Extracted data entries:
::::::::::

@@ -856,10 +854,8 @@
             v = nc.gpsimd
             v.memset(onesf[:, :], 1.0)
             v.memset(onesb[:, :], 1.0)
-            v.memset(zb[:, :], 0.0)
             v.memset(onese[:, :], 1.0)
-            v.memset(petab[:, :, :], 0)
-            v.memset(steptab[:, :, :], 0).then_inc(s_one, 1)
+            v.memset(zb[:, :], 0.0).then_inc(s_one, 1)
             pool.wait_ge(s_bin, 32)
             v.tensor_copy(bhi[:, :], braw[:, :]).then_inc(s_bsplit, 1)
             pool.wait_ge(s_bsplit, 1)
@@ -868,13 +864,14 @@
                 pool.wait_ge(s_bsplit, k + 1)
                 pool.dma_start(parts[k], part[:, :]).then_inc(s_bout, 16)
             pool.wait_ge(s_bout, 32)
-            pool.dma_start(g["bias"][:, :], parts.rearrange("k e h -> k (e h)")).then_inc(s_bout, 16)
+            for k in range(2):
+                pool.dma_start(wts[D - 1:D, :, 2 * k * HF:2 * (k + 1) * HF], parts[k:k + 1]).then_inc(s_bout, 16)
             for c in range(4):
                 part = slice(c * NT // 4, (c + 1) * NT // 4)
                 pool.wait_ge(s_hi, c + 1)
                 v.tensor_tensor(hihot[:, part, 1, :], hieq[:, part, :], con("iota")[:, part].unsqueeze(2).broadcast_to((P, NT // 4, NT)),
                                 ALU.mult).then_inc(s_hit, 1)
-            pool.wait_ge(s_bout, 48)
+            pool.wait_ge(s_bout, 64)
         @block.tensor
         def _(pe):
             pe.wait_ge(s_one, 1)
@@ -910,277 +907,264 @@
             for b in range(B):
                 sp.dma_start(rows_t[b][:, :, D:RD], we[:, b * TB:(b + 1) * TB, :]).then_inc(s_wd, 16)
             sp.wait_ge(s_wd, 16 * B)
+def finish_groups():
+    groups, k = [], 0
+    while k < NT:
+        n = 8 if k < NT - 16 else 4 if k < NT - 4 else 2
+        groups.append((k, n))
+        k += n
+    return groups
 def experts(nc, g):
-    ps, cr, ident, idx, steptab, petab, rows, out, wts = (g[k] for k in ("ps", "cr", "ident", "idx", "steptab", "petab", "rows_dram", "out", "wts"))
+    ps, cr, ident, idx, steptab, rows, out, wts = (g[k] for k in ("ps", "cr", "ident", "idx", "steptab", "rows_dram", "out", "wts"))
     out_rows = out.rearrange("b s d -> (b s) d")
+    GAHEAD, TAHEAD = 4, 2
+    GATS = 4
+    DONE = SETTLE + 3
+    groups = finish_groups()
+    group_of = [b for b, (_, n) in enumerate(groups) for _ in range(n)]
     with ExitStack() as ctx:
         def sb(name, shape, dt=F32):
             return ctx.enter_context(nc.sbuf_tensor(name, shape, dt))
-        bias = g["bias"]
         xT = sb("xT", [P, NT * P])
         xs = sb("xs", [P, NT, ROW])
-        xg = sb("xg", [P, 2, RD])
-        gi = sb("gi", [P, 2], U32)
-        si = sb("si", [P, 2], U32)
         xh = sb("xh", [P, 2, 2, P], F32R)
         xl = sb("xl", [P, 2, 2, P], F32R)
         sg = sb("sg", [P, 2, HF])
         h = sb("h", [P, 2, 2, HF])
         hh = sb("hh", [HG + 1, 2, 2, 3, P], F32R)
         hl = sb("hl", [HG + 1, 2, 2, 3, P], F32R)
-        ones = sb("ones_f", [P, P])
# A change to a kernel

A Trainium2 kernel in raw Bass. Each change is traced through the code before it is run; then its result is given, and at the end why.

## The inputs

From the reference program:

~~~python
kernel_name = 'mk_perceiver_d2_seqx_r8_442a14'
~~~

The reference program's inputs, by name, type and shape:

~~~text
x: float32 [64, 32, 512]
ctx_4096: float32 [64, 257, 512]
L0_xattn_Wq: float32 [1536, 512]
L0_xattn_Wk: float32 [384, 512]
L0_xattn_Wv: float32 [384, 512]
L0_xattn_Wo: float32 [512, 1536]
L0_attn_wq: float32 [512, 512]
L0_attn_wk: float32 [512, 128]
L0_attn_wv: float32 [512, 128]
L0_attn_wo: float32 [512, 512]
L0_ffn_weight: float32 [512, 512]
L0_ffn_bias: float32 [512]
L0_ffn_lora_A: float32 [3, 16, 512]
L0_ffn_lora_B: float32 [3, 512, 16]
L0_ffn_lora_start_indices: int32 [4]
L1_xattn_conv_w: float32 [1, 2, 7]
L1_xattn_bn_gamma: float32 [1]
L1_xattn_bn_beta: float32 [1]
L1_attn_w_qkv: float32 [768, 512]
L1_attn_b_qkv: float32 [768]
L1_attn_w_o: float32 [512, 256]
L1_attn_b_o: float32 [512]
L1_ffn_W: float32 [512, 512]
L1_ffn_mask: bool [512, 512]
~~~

::::::::::

▶ [DIRECTIONS FOR THIS TASK]: All of the data above should be reproduced exactly.

▶ [ANSWER SPACE]:
@@ -856,10 +854,8 @@
             v = nc.gpsimd
             v.memset(onesf[:, :], 1.0)
             v.memset(onesb[:, :], 1.0)
-            v.memset(zb[:, :], 0.0)
             v.memset(onese[:, :], 1.0)
-            v.memset(petab[:, :, :], 0)
-            v.memset(steptab[:, :, :], 0).then_inc(s_one, 1)
+            v.memset(zb[:, :], 0.0).then_inc(s_one, 1)
             pool.wait_ge(s_bin, 32)
             v.tensor_copy(bhi[:, :], braw[:, :]).then_inc(s_bsplit, 1)
             pool.wait_ge(s_bsplit, 1)
@@ -868,13 +864,14 @@
                 pool.wait_ge(s_bsplit, k + 1)
                 pool.dma_start(parts[k], part[:, :]).then_inc(s_bout, 16)
             pool.wait_ge(s_bout, 32)
-            pool.dma_start(g["bias"][:, :], parts.rearrange("k e h -> k (e h)")).then_inc(s_bout, 16)
+            for k in range(2):
+                pool.dma_start(wts[D - 1:D, :, 2 * k * HF:2 * (k + 1) * HF], parts[k:k + 1]).then_inc(s_bout, 16)
             for c in range(4):
                 part = slice(c * NT // 4, (c + 1) * NT // 4)
                 pool.wait_ge(s_hi, c + 1)
                 v.tensor_tensor(hihot[:, part, 1, :], hieq[:, part, :], con("iota")[:, part].unsqueeze(2).broadcast_to((P, NT // 4, NT)),
                                 ALU.mult).then_inc(s_hit, 1)
-            pool.wait_ge(s_bout, 48)
+            pool.wait_ge(s_bout, 64)
         @block.tensor
         def _(pe):
             pe.wait_ge(s_one, 1)
@@ -910,277 +907,264 @@
             for b in range(B):
                 sp.dma_start(rows_t[b][:, :, D:RD], we[:, b * TB:(b + 1) * TB, :]).then_inc(s_wd, 16)
             sp.wait_ge(s_wd, 16 * B)
+def finish_groups():
+    groups, k = [], 0
+    while k < NT:
+        n = 8 if k < NT - 16 else 4 if k < NT - 4 else 2
+        groups.append((k, n))
+        k += n
+    return groups
 def experts(nc, g):
-    ps, cr, ident, idx, steptab, petab, rows, out, wts = (g[k] for k in ("ps", "cr", "ident", "idx", "steptab", "petab", "rows_dram", "out", "wts"))
+    ps, cr, ident, idx, steptab, rows, out, wts = (g[k] for k in ("ps", "cr", "ident", "idx", "steptab", "rows_dram", "out", "wts"))
     out_rows = out.rearrange("b s d -> (b s) d")
+    GAHEAD, TAHEAD = 4, 2
+    GATS = 4
+    DONE = SETTLE + 3
+    groups = finish_groups()
+    group_of = [b for b, (_, n) in enumerate(groups) for _ in range(n)]
     with ExitStack() as ctx:
         def sb(name, shape, dt=F32):
             return ctx.enter_context(nc.sbuf_tensor(name, shape, dt))
-        bias = g["bias"]
         xT = sb("xT", [P, NT * P])
         xs = sb("xs", [P, NT, ROW])
-        xg = sb("xg", [P, 2, RD])
-        gi = sb("gi", [P, 2], U32)
-        si = sb("si", [P, 2], U32)
         xh = sb("xh", [P, 2, 2, P], F32R)
         xl = sb("xl", [P, 2, 2, P], F32R)
         sg = sb("sg", [P, 2, HF])
         h = sb("h", [P, 2, 2, HF])
         hh = sb("hh", [HG + 1, 2, 2, 3, P], F32R)
         hl = sb("hl", [HG + 1, 2, 2, 3, P], F32R)
-        ones = sb("ones_f", [P, P])
# A change to a kernel

A Trainium2 kernel in raw Bass. Each change is traced through the code before it is run; then its result is given, and at the end why.

## The inputs

From the reference program:

~~~python
kernel_name = 'mk_perceiver_d2_seqx_r8_442a14'
~~~

The reference program's inputs, by name, type and shape:

~~~text
x: float32 [64, 32, 512]
ctx_4096: float32 [64, 257, 512]
L0_xattn_Wq: float32 [1536, 512]
L0_xattn_Wk: float32 [384, 512]
L0_xattn_Wv: float32 [384, 512]
L0_xattn_Wo: float32 [512, 1536]
L0_attn_wq: float32 [512, 512]
L0_attn_wk: float32 [512, 128]
L0_attn_wv: float32 [512, 128]
L0_attn_wo: float32 [512, 512]
L0_ffn_weight: float32 [512, 512]
L0_ffn_bias: float32 [512]
L0_ffn_lora_A: float32 [3, 16, 512]
L0_ffn_lora_B: float32 [3, 512, 16]
L0_ffn_lora_start_indices: int32 [4]
L1_xattn_conv_w: float32 [1, 2, 7]
L1_xattn_bn_gamma: float32 [1]
L1_xattn_bn_beta: float32 [1]
L1_attn_w_qkv: float32 [768, 512]
L1_attn_b_qkv: float32 [768]
L1_attn_w_o: float32 [512, 256]
L1_attn_b_o: float32 [512]
L1_ffn_W: float32 [512, 512]
L1_ffn_mask: bool [512, 512]
~~~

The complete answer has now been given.